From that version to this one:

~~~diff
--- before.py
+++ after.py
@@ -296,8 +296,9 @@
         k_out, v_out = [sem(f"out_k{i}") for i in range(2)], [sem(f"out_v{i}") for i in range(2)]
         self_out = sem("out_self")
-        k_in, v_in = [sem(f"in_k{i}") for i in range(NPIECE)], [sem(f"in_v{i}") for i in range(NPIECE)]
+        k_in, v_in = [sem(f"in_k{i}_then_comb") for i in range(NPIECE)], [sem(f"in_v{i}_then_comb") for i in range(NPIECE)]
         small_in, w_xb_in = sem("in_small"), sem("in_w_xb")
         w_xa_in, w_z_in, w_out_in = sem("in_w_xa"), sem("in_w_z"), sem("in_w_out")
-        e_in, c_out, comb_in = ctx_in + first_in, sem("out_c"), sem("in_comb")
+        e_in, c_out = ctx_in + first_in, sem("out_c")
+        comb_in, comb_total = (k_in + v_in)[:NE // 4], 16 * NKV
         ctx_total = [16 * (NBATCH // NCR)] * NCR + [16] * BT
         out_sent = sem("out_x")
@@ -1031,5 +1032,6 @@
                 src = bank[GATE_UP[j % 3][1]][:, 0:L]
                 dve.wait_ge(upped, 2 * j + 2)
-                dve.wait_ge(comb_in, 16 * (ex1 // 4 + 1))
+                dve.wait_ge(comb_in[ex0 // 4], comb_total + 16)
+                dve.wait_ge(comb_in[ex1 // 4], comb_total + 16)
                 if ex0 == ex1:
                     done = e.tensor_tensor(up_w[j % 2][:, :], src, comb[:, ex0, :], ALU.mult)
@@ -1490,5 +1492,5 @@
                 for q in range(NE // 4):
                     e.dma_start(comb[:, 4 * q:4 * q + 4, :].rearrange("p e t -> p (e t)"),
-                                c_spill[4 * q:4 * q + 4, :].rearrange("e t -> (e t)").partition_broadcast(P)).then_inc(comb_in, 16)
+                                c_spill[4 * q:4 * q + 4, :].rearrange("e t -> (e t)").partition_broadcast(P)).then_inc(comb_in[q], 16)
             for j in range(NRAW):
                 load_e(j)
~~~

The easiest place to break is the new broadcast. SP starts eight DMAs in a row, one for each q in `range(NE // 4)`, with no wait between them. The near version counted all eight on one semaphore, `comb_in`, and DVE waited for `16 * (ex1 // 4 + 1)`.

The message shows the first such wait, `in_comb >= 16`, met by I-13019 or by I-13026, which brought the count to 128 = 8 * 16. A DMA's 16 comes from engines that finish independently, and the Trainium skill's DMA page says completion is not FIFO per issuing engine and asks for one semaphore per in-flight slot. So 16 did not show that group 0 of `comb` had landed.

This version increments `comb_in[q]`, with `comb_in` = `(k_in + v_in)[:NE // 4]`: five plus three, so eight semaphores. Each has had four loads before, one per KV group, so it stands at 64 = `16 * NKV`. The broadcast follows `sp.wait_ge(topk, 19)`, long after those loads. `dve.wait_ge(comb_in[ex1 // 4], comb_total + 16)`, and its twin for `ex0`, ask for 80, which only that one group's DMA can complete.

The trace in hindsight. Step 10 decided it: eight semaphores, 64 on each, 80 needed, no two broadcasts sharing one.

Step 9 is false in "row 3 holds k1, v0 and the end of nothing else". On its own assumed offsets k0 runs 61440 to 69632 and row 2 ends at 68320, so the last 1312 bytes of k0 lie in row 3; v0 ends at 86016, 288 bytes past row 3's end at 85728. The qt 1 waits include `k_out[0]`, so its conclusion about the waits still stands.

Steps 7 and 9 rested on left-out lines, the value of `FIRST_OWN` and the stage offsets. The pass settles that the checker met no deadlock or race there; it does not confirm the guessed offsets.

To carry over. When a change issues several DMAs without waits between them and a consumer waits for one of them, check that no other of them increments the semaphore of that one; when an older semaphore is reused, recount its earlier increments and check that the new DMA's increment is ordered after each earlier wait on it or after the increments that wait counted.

-=-=-=-=-

**Task description**
Show all lines above that contain "rearrange".

**The completed task**
                     e.dma_start(comb[:, 4 * q:4 * q + 4, :].rearrange("p e t -> p (e t)"),
-                                c_spill[4 * q:4 * q + 4, :].rearrange("e t -> (e t)").partition_broadcast(P)).then_inc(comb_in, 16)
+                                c_spill[4 * q:4 * q + 4, :].rearrange("e t -> (e t)").partition_broadcast(P)).then_inc(comb_in[q], 16)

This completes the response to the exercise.